Out of Africa (Alternative Tentacles)
Published on March 19, 2008
Triclops! followers expecting the local prog-punk behemoth to match the brutality quotient of its live assault won't be disappointed by the quartet's debut full-length. What may surprise some listeners are the warped lyrical genius and dynamic subtleties the band's onstage performance tends to overwhelm. Delivering a mix of hallucinatory imagery and firebrand politics, singer John Mink — aka Johnny No, to use his latest nom de punk — moves easily from poetic vitriol against American foreign policy and gross consumerism ("Iraqi Curator" and "Freedom Tickler") to surrealist odes to flesh-burrowing parasites ("Lovesong for the Botfly") and earlier stages of human evolution ("Duende War"). The band matches Mink's existential rants and heavily processed vocals with an equally varied palette.

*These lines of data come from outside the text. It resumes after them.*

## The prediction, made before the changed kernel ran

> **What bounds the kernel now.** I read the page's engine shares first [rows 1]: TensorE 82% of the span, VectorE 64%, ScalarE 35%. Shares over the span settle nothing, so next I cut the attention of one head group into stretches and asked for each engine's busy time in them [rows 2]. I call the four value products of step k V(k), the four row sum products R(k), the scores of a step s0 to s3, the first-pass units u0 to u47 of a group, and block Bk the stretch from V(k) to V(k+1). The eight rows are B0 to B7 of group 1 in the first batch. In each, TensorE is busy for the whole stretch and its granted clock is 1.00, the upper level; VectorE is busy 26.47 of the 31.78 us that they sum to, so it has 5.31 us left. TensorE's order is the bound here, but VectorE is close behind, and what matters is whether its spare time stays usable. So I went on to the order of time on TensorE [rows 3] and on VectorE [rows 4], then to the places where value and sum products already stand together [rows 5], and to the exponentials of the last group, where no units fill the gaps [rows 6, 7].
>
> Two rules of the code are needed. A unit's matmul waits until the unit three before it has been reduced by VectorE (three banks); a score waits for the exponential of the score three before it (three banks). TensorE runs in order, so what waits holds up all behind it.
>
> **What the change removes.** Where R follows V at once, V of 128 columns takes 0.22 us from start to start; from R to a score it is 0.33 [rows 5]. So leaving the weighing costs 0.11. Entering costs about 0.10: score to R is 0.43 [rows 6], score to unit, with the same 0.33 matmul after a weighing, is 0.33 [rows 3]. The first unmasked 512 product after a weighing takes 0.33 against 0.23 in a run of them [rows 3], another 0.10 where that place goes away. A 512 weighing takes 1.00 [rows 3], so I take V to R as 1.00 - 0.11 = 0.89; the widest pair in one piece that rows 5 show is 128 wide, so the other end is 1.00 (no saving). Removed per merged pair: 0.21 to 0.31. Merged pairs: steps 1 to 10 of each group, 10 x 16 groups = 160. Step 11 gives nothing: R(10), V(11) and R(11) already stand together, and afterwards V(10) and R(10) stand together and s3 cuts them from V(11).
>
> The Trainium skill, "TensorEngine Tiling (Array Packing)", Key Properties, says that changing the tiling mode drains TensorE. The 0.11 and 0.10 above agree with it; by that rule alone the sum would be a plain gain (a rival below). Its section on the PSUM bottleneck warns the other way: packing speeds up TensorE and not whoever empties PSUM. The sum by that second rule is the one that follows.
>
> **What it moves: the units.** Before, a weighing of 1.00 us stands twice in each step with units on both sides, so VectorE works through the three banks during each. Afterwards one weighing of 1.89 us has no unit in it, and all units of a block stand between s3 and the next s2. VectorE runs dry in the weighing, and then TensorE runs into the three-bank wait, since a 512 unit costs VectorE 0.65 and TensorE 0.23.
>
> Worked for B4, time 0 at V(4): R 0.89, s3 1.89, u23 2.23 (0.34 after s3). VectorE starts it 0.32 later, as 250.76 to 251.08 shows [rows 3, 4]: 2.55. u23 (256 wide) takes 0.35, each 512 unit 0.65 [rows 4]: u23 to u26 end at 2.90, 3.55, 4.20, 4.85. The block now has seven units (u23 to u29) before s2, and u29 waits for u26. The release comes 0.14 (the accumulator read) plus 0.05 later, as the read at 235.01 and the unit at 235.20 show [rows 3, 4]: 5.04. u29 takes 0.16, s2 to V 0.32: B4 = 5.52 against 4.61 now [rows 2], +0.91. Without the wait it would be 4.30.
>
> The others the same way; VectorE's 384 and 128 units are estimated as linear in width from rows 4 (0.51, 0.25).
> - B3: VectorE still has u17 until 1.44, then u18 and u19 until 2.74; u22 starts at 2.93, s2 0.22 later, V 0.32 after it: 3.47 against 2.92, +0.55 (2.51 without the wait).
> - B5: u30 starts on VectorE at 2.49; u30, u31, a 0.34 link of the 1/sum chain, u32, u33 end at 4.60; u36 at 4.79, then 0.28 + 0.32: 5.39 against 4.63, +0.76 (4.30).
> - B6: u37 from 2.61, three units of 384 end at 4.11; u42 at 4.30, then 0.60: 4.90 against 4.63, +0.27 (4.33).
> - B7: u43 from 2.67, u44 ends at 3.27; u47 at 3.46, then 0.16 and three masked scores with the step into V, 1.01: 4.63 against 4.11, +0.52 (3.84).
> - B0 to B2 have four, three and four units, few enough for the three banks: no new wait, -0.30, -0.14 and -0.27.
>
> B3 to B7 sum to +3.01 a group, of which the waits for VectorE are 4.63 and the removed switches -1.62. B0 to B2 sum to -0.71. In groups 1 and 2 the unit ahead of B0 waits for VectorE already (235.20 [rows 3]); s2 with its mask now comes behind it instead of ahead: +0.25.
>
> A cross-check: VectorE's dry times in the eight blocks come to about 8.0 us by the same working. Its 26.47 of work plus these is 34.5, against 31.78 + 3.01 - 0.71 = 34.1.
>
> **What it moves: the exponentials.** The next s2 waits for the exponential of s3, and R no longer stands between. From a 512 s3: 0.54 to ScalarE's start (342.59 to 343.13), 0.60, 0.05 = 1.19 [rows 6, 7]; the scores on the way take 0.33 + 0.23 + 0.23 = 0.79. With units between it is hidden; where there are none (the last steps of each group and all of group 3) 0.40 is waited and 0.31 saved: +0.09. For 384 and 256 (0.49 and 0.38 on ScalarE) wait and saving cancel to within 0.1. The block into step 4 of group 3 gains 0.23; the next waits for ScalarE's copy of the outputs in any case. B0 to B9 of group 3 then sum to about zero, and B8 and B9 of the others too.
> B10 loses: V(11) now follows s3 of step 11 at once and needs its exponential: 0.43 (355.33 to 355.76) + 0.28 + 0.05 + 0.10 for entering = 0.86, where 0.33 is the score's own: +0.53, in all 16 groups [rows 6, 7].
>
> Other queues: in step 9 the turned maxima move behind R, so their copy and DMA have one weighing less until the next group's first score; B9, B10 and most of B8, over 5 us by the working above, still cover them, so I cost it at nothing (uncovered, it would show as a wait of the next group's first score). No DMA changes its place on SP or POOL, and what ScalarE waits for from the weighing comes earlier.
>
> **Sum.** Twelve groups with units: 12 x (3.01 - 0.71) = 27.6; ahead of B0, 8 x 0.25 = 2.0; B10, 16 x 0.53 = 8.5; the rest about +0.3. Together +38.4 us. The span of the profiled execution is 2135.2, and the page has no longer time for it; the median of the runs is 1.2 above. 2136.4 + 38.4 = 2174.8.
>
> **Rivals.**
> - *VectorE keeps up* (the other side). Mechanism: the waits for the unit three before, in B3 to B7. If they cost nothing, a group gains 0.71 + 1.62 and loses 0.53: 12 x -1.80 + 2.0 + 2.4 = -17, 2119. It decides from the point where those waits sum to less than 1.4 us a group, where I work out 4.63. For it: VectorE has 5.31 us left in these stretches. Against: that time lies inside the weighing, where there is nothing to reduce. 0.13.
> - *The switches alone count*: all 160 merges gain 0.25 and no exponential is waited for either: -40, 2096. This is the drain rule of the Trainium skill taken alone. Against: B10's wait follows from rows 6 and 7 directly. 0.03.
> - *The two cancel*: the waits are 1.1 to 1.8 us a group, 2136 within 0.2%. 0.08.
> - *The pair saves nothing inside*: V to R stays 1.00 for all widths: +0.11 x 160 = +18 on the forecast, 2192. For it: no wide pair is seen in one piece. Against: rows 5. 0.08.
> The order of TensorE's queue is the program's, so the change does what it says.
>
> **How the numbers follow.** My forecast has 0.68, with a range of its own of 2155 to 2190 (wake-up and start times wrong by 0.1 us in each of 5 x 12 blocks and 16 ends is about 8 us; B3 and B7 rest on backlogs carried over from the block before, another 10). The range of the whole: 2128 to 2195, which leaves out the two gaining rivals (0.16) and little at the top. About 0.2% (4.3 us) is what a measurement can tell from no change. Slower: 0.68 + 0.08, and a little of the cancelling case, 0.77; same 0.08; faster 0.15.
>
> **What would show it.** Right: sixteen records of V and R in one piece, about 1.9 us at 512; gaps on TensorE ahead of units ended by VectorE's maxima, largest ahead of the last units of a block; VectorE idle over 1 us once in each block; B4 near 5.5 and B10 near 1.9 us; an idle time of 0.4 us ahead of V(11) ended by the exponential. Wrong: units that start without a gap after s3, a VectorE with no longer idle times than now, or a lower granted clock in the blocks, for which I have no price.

The torrent of venomous, razor-wire riffs pouring through guitarist Christian Eric Beaulieu finds balance in moments of quietude and atmospheric menace on "March of the Half-Babies" and "Cassava." Droning lows and cymbal wash create Eraserhead-style white noise on "Secret 93," which sets the scene for the next fierce onslaught by bassist Larry Boothroyd and drummer Phil Becker. Less ponderous and pretentious than the Mars Volta but sporting more indelible melodies and waaaay bigger testicles, Triclops! unleashes a cataclysmic thrill-ride in adventurous music.